In July 1997, AMRI received a $100,000 grant from the National Cancer Institute to “design and synthesize compounds that inhibit a class of enzymes responsible for regulation of the cell cycle”. AMRI then extended a deal in 2001 with Pfizer for three additional years to “provide chemistry, research, development and analytical services”. AMRI entered into a 3-year deal with Merck and Co. to “perform medicinal chemistry research and help design and synthesize compounds” in June 2002 before, in May 2004, AMRI was awarded a three-year contract to manufacture potential treatments for substance abuse by the National Institute of Drug Abuse. In April 2007, AMRI took a lead role in a three-year, multidisciplinary research program, the CancerGrid Project, funded by the European Commission. and went on to receive a multi-year National Institutes of Health (NIH) contract Award for the “development of pre-clinical drug candidates to treat diseases of the nervous system” in August 2011.
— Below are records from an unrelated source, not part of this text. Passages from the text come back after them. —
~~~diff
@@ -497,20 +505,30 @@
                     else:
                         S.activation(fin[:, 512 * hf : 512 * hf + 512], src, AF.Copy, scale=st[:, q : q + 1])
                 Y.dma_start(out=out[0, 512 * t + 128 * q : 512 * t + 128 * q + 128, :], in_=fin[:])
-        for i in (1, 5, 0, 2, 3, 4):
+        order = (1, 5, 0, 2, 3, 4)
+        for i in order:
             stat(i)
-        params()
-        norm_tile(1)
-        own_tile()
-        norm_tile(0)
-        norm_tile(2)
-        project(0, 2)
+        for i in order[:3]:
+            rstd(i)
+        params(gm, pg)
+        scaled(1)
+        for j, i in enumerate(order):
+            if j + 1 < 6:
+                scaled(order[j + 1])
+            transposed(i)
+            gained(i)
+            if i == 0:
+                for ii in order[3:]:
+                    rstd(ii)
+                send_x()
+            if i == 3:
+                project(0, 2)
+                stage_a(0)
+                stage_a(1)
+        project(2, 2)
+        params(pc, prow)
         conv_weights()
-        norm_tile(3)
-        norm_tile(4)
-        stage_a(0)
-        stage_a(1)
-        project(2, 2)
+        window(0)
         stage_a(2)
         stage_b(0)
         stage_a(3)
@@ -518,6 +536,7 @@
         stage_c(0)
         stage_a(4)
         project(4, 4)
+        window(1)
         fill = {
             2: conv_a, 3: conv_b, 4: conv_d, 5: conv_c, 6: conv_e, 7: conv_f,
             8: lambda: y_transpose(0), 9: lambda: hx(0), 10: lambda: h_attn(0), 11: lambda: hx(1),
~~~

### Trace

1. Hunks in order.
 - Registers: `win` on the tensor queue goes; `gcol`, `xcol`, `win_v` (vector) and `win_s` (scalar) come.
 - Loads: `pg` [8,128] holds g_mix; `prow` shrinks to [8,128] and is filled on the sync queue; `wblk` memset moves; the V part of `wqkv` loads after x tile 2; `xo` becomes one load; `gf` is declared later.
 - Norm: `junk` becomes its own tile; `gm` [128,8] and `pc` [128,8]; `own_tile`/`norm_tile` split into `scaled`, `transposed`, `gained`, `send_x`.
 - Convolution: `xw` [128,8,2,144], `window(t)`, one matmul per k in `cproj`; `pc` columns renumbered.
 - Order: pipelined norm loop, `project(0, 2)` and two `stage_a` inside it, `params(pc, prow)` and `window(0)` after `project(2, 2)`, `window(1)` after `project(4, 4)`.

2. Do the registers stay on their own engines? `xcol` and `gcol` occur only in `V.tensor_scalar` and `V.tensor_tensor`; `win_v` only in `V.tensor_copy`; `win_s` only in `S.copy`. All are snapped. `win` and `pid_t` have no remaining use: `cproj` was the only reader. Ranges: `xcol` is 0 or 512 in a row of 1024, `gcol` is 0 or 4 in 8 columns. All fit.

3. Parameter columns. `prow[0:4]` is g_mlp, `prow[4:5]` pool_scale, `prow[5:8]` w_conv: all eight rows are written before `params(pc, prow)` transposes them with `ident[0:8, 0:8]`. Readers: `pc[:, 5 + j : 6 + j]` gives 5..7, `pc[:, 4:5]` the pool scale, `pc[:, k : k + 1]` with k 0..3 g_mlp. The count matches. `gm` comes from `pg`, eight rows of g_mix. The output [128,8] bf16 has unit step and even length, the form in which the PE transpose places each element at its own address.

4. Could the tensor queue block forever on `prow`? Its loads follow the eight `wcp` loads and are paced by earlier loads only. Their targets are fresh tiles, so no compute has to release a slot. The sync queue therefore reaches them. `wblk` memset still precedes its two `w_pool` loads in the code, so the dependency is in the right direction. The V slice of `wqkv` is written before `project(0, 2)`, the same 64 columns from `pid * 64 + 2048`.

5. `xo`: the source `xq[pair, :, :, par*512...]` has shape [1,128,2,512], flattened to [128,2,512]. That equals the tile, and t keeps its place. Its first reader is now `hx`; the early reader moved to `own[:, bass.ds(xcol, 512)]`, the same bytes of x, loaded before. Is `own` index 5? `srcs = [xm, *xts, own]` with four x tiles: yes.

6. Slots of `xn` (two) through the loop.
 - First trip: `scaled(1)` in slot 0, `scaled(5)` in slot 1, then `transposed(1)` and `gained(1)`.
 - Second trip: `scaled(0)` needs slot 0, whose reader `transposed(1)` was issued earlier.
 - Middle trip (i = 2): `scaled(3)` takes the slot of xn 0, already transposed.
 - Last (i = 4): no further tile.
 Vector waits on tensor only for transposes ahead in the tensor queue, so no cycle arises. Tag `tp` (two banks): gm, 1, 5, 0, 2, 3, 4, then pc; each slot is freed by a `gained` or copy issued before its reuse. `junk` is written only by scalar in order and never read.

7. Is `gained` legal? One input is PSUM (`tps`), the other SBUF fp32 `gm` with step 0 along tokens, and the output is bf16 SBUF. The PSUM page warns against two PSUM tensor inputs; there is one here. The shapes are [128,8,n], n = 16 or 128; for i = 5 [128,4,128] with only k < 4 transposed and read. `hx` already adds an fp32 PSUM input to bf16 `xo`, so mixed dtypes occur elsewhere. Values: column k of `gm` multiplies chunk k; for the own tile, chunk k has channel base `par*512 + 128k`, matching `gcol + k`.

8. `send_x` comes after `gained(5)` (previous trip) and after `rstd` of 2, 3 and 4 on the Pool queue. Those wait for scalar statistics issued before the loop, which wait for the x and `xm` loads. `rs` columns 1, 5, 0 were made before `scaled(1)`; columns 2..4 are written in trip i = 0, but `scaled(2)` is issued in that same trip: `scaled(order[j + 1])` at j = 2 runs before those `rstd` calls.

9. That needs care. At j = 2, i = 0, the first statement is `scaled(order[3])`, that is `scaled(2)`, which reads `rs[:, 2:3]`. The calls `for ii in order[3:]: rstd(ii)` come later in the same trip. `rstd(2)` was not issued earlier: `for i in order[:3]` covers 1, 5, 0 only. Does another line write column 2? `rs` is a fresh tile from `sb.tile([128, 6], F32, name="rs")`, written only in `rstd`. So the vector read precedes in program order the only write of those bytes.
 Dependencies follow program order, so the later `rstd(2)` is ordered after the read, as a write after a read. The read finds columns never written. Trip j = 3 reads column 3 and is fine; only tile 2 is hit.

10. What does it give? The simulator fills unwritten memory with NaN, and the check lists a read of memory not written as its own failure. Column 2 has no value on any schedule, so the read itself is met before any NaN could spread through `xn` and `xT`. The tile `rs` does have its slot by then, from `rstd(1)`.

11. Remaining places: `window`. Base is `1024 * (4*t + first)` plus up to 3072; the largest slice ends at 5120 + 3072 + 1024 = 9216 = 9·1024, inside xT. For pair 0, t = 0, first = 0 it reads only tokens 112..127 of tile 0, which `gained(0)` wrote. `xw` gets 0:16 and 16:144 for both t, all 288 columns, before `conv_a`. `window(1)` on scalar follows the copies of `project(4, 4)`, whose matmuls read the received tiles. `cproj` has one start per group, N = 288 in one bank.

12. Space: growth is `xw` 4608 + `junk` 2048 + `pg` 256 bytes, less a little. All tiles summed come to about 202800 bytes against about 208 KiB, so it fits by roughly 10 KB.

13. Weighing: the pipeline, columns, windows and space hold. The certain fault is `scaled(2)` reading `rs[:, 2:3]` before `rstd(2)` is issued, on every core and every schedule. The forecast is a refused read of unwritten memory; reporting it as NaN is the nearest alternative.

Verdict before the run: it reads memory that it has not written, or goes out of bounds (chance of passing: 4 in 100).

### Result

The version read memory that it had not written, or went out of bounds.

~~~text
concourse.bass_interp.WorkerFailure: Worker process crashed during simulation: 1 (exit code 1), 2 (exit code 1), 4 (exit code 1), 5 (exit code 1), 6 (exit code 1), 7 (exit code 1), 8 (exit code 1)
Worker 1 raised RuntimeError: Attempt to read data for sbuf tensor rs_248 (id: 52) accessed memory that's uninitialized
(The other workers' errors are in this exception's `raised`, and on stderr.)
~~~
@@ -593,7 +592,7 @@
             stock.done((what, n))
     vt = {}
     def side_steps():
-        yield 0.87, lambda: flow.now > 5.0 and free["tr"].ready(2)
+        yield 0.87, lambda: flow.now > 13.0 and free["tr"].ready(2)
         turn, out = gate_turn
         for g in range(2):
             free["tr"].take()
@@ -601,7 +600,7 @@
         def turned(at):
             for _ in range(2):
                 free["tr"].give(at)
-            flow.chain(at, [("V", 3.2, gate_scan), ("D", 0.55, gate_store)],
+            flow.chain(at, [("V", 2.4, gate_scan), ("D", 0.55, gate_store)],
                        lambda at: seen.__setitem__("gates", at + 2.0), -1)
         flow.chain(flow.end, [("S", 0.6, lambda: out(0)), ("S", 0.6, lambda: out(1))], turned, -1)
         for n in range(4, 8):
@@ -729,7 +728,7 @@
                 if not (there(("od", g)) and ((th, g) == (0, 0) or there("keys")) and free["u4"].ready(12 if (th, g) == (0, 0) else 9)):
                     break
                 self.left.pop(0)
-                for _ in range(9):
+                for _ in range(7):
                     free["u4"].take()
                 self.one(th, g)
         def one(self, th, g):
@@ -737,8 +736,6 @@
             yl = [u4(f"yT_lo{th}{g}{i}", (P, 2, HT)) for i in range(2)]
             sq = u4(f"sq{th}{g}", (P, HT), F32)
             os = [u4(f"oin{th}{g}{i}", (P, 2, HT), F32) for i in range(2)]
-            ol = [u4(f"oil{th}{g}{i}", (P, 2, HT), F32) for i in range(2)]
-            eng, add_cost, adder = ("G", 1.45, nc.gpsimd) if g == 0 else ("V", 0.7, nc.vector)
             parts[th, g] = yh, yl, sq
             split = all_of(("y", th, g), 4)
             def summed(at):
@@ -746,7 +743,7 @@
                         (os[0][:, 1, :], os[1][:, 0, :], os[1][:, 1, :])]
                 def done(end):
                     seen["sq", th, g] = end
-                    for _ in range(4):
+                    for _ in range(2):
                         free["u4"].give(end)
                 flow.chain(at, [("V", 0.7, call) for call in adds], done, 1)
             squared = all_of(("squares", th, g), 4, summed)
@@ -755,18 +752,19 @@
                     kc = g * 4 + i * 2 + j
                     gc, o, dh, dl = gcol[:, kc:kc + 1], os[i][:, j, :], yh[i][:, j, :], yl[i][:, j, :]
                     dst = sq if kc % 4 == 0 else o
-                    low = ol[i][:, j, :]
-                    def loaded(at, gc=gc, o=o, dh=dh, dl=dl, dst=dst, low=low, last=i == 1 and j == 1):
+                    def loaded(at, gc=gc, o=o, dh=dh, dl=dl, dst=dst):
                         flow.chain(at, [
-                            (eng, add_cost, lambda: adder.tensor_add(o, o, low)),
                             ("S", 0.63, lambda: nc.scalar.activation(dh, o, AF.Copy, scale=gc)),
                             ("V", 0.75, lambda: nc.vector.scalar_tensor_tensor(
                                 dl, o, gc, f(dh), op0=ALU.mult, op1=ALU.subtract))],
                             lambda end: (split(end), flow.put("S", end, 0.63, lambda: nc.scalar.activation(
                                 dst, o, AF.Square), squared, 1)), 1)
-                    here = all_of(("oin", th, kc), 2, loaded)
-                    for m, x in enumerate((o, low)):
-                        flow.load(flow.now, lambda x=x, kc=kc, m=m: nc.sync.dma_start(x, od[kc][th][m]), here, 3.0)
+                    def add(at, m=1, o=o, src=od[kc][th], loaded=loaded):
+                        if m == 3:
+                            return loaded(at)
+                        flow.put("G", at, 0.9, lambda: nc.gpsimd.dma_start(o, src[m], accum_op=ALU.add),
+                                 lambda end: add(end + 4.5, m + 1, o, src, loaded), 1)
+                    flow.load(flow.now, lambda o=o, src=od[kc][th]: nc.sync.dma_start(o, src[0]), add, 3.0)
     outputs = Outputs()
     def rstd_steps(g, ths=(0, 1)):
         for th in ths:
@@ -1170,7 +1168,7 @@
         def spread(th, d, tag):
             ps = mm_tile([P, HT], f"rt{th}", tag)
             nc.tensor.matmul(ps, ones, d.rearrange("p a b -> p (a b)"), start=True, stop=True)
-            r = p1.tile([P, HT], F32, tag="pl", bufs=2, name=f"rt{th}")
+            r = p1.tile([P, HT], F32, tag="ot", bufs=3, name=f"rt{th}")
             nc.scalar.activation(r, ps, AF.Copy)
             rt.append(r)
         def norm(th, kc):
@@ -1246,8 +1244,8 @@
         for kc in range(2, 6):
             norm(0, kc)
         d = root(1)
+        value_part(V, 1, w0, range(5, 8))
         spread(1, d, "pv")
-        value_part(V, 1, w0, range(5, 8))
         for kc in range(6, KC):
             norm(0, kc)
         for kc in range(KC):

In October 2012, AMRI announced a five-year extension of an API supply agreement with Shire for an undisclosed product. In December 2012, AMRI announced a multi-year extension of a commercial supply relationship with GE Healthcare to provide Aminobisamide (ABA), a key intermediate used in several diagnostic imaging agents.

==Awards and nominations==

- AMRI's then-CEO, Tom D’Ambra, was named as a national finalist for the 2003 Ernst & Young Entrepreneur of the Year Award in the Life Sciences category.
- In May 2007, AMRI received the Excellence in Business Award at the New York State Investors Conference.
- Dr. D’Ambra was inducted into the Tech Valley Business Hall of Fame in May 2008.
- In August 2010, AMRI received the Pfizer Route Design Innovation Award.
- In 2021, AMRI received CMO Leadership Awards across the performance categories Compatibility, Expertise, Quality, Reliability and Service based on small pharma respondents in primary market research conducted by Industry Standard Research (ISR).